# HOW TO COMPLETE THIS TASK
Filter the entries that follow, copying every line in which the word "cores" appears.
#####
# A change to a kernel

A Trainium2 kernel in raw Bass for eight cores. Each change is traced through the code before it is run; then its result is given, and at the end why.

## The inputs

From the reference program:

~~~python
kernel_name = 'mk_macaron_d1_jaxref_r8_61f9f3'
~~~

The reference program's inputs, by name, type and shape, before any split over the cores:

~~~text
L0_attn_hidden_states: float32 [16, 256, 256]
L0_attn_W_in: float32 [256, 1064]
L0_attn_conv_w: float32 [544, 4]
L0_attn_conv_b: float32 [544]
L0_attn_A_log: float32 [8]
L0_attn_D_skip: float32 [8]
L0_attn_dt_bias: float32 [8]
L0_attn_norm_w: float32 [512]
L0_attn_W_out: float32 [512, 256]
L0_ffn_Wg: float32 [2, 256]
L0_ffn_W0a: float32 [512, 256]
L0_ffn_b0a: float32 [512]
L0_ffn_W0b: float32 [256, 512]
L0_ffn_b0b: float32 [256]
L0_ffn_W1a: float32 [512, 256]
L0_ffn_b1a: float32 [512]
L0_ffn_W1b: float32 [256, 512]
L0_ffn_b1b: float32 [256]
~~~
#####
# ANSWER SPACE
A Trainium2 kernel in raw Bass for eight cores. Each change is traced through the code before it is run; then its result is given, and at the end why.
The reference program's inputs, by name, type and shape, before any split over the cores:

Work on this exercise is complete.